*** Listed entries

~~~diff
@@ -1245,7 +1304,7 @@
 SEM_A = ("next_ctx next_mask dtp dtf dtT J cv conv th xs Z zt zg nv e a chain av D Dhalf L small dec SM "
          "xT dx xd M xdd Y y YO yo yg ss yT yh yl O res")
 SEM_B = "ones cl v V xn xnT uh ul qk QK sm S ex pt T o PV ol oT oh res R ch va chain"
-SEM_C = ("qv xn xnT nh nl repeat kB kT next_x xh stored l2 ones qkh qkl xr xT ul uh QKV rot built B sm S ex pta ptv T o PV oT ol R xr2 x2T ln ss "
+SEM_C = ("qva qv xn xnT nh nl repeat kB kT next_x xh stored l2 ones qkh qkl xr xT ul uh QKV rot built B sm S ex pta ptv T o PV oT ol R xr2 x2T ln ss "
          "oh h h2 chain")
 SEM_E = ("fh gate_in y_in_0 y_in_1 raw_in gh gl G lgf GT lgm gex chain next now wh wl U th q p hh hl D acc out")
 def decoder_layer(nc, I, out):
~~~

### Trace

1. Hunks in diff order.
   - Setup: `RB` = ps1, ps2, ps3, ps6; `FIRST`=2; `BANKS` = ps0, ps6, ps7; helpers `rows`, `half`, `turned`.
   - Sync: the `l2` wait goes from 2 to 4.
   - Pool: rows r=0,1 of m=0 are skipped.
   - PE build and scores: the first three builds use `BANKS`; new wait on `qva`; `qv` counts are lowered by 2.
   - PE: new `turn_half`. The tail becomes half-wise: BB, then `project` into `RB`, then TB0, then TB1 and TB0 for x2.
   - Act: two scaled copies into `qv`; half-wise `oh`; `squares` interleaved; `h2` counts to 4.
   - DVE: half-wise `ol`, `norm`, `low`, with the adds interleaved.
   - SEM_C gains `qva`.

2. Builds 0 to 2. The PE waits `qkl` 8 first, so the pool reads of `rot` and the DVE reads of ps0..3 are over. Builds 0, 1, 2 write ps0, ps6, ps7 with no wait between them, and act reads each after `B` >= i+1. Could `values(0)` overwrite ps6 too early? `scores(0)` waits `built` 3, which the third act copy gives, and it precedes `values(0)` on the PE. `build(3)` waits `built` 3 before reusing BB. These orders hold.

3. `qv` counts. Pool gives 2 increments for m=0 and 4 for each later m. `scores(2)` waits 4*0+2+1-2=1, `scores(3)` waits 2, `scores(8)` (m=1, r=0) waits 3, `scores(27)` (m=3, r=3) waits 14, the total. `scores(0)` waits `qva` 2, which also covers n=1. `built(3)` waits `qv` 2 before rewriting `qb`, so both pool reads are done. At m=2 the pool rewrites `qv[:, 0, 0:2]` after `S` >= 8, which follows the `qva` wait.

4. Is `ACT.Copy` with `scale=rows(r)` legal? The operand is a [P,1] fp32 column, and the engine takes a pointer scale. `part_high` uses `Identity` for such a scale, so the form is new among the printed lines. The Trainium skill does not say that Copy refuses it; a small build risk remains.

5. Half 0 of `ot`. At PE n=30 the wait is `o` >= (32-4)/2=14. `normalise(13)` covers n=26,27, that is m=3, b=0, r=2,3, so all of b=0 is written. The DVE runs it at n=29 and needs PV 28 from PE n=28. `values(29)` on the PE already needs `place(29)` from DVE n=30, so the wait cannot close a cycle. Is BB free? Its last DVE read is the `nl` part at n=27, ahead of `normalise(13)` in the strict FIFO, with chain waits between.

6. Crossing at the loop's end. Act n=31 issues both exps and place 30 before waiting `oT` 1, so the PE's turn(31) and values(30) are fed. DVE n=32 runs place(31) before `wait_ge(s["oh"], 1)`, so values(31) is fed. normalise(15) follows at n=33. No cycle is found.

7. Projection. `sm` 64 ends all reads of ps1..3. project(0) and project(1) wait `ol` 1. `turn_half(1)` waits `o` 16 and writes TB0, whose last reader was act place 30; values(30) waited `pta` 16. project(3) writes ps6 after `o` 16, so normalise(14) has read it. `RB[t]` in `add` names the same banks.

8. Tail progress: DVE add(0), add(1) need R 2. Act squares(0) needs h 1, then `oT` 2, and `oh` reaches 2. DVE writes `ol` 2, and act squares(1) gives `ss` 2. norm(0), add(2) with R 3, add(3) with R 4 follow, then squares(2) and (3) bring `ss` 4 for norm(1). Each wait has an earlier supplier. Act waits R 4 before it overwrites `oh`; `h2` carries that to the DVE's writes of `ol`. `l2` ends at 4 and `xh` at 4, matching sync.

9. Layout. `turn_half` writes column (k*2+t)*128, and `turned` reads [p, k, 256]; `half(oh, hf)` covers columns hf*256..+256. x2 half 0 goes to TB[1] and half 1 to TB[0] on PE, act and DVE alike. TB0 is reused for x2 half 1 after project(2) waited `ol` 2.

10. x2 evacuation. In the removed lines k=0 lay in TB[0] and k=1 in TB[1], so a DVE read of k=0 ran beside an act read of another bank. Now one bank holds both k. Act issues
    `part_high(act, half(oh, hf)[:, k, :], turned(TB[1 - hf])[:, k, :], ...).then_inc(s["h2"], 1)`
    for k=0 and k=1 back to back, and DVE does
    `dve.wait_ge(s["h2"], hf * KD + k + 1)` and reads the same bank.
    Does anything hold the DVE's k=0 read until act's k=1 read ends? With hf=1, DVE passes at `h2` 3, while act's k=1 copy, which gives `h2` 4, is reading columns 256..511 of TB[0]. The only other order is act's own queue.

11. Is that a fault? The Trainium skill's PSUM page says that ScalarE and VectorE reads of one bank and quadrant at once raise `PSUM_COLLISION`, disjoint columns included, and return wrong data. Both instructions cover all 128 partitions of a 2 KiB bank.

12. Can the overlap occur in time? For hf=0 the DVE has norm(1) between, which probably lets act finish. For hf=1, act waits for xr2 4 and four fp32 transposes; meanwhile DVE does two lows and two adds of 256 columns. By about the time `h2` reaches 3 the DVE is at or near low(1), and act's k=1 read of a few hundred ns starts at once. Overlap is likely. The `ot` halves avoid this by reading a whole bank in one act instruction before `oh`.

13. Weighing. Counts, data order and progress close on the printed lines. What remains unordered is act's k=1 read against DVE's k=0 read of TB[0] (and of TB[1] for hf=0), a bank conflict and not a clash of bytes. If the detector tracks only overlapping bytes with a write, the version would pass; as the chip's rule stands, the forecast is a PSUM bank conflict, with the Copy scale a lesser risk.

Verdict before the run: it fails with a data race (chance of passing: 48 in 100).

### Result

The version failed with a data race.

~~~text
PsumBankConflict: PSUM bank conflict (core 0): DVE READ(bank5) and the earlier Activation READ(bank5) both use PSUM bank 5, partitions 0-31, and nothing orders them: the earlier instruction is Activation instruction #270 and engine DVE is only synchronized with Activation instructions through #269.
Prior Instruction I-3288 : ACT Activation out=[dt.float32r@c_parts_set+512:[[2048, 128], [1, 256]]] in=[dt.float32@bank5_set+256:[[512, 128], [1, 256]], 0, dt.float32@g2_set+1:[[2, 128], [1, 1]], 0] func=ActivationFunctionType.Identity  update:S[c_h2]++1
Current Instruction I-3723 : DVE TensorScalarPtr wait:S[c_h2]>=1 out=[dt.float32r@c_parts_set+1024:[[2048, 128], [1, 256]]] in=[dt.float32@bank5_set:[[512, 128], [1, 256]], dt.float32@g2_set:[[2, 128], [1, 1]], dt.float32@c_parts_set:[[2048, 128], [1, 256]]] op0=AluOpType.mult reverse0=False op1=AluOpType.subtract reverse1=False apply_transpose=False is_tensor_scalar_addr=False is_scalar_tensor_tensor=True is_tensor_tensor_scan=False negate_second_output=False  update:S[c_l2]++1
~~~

******

» **Instructions for the task**: In the entries above, one line contains "the same banks." and another contains "8. Tail progress: DVE". Reproduce exactly those two lines and the lines between them, nothing else.

» **Expected answer**:
7. Projection. `sm` 64 ends all reads of ps1..3. project(0) and project(1) wait `ol` 1. `turn_half(1)` waits `o` 16 and writes TB0, whose last reader was act place 30; values(30) waited `pta` 16. project(3) writes ps6 after `o` 16, so normalise(14) has read it. `RB[t]` in `add` names the same banks.

8. Tail progress: DVE add(0), add(1) need R 2. Act squares(0) needs h 1, then `oT` 2, and `oh` reaches 2. DVE writes `ol` 2, and act squares(1) gives `ss` 2. norm(0), add(2) with R 3, add(3) with R 4 follow, then squares(2) and (3) bring `ss` 4 for norm(1). Each wait has an earlier supplier. Act waits R 4 before it overwrites `oh`; `h2` carries that to the DVE's writes of `ol`. `l2` ends at 4 and `xh` at 4, matching sync.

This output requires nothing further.